Michael Douglas Lopes de Souza Crivellari foi condenado pelo feminicídio da companheira, morta a facadas durante a gestação. Crime aconteceu em Belo Horizonte, em abril de 2025.

O setelagoano Michael Douglas Lopes de Souza Crivellari foi condenado a 33 anos e nove meses de prisão pelo feminicídio da esposa grávida.
O julgamento aconteceu nesta quarta-feira (19), no 1º Tribunal do Júri da Comarca de Belo Horizonte.
A pena deverá ser cumprida inicialmente em regime fechado.
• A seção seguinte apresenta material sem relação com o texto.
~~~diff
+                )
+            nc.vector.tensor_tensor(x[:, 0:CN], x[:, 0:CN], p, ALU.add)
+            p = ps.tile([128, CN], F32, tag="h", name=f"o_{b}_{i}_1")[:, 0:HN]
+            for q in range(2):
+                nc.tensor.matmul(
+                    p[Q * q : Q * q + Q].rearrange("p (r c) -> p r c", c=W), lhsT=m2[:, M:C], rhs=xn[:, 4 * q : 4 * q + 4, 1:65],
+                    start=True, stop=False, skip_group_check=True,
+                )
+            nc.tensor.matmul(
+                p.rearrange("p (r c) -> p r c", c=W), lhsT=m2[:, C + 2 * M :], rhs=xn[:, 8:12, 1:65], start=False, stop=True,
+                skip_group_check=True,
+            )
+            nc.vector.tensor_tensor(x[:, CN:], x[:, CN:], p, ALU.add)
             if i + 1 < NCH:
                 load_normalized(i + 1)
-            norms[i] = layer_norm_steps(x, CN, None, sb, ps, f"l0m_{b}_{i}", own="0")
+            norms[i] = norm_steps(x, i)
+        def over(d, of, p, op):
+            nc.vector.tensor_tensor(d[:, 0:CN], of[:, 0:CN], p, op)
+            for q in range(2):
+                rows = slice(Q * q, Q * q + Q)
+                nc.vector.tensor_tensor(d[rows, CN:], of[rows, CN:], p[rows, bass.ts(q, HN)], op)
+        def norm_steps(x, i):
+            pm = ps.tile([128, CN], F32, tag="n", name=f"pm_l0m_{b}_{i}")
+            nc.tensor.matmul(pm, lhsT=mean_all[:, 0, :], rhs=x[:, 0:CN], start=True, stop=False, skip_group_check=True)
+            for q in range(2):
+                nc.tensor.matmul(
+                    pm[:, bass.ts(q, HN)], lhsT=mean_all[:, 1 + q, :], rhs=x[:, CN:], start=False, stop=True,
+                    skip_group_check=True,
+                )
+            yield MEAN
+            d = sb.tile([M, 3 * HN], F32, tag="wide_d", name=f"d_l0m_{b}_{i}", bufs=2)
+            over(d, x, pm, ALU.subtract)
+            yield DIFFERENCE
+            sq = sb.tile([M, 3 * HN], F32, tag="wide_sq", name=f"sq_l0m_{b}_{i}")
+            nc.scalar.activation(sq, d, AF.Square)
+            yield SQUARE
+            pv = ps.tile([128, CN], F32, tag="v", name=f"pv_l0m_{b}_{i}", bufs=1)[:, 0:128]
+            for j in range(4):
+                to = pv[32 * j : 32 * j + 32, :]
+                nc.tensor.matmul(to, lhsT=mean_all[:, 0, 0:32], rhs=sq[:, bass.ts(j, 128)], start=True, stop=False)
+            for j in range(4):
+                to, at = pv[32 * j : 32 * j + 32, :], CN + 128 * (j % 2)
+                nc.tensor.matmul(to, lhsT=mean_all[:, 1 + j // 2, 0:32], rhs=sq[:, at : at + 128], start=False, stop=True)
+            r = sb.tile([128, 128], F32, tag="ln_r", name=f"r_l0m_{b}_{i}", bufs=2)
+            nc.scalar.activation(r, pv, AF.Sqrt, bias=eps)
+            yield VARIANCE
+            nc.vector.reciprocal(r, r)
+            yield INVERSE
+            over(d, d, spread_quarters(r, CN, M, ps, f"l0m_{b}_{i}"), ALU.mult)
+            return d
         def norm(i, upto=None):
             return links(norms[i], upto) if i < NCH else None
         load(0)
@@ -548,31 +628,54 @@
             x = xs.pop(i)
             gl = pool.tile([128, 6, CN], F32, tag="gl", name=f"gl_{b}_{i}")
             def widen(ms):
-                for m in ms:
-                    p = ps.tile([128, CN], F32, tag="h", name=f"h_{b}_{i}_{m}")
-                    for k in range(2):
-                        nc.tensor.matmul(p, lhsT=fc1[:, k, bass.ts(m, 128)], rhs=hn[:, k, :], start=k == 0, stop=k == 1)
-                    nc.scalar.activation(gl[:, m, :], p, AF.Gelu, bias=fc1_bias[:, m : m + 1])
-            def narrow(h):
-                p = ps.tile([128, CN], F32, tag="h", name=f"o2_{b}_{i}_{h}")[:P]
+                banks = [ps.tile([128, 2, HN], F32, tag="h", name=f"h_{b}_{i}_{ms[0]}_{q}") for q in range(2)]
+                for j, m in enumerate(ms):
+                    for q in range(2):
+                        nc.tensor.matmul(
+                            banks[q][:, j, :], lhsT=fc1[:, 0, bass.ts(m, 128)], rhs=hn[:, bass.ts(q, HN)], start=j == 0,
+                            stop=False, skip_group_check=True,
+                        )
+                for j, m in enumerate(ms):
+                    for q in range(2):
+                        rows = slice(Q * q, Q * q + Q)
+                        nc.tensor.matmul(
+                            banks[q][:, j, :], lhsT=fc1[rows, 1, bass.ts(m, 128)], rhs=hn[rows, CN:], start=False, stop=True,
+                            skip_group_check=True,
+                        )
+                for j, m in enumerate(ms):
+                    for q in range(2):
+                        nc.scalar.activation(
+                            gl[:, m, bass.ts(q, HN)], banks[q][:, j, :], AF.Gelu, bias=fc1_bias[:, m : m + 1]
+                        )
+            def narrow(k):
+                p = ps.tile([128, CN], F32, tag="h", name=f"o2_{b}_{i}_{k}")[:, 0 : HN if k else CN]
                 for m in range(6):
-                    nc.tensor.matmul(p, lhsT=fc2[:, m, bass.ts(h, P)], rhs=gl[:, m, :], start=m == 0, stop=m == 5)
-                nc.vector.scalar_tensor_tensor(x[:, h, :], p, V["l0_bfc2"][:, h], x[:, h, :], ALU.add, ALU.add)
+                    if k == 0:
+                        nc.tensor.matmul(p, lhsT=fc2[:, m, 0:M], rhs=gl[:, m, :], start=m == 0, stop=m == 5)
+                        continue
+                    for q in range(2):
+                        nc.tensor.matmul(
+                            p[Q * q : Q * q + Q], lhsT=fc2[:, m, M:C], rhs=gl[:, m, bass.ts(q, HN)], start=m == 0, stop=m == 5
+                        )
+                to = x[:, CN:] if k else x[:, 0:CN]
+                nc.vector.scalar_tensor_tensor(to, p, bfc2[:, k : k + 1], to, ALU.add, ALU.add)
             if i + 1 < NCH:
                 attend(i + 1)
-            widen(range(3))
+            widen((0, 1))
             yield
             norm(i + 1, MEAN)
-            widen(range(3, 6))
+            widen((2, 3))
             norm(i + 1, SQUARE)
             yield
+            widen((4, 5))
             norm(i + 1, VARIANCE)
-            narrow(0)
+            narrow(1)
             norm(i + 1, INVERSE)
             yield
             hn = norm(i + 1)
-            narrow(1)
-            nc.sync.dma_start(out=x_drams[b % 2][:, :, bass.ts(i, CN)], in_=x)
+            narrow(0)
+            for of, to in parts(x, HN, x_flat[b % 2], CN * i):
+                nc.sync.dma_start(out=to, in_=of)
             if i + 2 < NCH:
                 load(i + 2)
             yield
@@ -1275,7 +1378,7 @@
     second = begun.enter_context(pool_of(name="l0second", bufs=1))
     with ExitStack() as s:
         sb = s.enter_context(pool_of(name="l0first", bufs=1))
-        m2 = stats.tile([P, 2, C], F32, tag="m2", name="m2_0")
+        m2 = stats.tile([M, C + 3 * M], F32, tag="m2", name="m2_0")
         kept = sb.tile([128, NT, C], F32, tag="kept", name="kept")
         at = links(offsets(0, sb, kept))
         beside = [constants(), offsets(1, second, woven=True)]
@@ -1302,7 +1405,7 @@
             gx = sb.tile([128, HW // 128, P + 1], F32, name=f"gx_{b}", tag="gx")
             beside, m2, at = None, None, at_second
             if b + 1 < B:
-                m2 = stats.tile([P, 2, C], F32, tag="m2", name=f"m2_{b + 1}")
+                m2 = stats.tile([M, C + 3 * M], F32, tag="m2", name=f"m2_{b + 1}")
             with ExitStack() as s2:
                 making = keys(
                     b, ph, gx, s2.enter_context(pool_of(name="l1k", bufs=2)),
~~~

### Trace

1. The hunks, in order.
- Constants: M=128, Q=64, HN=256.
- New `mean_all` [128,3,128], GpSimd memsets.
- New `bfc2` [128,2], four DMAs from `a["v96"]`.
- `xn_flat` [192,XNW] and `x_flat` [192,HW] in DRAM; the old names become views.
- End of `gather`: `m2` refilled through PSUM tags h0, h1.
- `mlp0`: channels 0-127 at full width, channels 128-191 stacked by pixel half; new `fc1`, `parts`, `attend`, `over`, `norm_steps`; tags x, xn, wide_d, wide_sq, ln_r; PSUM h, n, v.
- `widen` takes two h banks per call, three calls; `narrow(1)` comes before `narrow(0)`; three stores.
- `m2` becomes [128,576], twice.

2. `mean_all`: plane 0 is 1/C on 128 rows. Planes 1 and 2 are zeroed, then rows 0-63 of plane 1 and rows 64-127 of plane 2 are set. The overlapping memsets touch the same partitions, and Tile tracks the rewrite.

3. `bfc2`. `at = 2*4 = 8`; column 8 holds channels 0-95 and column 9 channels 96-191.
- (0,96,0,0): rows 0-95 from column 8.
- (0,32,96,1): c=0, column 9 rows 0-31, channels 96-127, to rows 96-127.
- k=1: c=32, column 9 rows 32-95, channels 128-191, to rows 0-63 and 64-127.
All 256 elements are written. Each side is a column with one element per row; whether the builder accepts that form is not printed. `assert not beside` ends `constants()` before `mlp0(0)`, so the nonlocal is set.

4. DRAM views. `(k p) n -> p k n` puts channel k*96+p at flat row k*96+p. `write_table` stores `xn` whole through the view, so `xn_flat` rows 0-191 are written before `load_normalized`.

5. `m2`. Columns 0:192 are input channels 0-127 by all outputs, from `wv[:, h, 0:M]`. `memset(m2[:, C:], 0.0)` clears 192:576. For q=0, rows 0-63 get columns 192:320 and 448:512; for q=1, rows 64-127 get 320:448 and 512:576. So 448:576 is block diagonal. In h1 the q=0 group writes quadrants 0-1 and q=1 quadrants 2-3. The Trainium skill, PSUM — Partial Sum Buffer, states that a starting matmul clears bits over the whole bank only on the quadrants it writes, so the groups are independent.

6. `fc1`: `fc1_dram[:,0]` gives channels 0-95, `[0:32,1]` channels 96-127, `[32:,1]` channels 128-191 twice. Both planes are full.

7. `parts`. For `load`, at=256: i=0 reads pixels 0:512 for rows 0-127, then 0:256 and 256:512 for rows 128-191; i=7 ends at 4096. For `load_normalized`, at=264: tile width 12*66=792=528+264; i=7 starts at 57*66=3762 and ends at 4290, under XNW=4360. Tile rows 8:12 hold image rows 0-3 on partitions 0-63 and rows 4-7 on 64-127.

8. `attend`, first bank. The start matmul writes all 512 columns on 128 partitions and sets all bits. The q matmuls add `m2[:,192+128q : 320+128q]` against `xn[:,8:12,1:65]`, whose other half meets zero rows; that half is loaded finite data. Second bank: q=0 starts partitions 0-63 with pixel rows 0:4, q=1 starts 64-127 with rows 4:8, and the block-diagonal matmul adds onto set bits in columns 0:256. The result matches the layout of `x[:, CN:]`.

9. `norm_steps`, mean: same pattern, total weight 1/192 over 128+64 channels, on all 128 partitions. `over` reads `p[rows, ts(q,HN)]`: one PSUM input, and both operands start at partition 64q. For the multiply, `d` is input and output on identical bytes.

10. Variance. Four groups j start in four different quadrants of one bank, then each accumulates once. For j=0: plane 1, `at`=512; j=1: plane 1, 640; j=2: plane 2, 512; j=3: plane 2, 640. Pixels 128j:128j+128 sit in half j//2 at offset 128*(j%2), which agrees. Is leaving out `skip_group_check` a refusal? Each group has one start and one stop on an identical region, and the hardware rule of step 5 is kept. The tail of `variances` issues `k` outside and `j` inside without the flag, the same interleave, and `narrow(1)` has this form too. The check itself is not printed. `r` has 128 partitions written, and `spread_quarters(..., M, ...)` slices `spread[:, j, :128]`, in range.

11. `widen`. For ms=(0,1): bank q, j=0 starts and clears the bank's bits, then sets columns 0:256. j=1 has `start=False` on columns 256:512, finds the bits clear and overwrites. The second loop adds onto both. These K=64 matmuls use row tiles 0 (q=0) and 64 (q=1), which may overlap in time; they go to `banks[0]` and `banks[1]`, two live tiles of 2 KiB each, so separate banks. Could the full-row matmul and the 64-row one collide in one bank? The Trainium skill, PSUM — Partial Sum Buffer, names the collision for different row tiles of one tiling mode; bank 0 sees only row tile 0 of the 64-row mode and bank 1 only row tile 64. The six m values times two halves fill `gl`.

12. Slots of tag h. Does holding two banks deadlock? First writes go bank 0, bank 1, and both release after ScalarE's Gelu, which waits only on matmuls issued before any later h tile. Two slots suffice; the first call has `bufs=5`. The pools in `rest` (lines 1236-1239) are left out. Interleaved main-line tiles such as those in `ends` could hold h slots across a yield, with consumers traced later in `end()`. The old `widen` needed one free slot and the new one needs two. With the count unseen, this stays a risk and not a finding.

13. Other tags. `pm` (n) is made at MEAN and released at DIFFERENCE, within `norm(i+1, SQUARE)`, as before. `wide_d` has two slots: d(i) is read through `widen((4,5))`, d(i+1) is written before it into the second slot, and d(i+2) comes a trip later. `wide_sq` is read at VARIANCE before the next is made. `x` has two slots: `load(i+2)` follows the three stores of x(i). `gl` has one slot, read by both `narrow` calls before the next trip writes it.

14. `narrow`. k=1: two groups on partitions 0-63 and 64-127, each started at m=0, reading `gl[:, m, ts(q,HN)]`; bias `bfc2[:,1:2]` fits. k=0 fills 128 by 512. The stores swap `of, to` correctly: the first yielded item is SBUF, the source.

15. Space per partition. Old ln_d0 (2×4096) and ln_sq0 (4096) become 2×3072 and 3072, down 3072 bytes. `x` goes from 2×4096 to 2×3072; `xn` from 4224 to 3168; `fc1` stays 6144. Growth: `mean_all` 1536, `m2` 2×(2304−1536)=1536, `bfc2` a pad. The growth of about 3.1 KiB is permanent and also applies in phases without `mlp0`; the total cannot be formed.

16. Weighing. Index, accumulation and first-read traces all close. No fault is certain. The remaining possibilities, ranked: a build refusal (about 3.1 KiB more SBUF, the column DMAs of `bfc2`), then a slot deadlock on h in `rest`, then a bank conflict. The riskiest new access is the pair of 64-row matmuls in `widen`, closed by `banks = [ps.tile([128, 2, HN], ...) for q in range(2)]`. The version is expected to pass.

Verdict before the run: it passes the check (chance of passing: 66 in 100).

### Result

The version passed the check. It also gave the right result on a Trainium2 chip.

Crime aconteceu dentro da casa do casal
O feminicídio ocorreu em 15 de abril de 2025, no imóvel onde o casal vivia, na Vila Marçola, região Centro-Sul de Belo Horizonte.
Segundo a denúncia do Ministério Público de Minas Gerais, a discussão teria começado por questões financeiras.
Durante a briga, Michael Douglas pegou uma faca e desferiu diversos golpes contra a esposa.
Ele foi preso em flagrante horas depois.
O casal estava junto havia cerca de um ano e havia oficializado o casamento em janeiro de 2025.
Vítima estava grávida
O Conselho de Sentença condenou o réu por feminicídio, considerando circunstâncias agravantes relacionadas ao crime.
Entre elas estavam a violência doméstica e familiar praticada durante a gestação, o emprego de meio cruel e o uso de recurso que dificultou a defesa da vítima.
Com a decisão, a pena foi fixada em 33 anos e nove meses de prisão.
Defesa alegou problemas relacionados à saúde mental
Durante o julgamento, a defesa argumentou que Michael Douglas não teria plena capacidade para compreender o caráter ilícito de seus atos.
Foram citados o histórico de uso de drogas e supostos transtornos mentais.
O Ministério Público, porém, contestou essa versão.
Segundo a acusação, na época do crime o réu possuía emprego formal e apresentava comportamento considerado adequado no convívio social, sem elementos suficientes que demonstrassem incapacidade total ou parcial para compreender o que fazia.
Júri acolheu tese do Ministério Público
Após analisar os argumentos apresentados pelas partes, os jurados acolheram a tese do MPMG.
O juiz Marco Antônio Silva então estabeleceu a pena e determinou o cumprimento em regime fechado.
A condenação encerra a etapa do julgamento pelo Tribunal do Júri, embora ainda existam possibilidades de recursos previstos na legislação.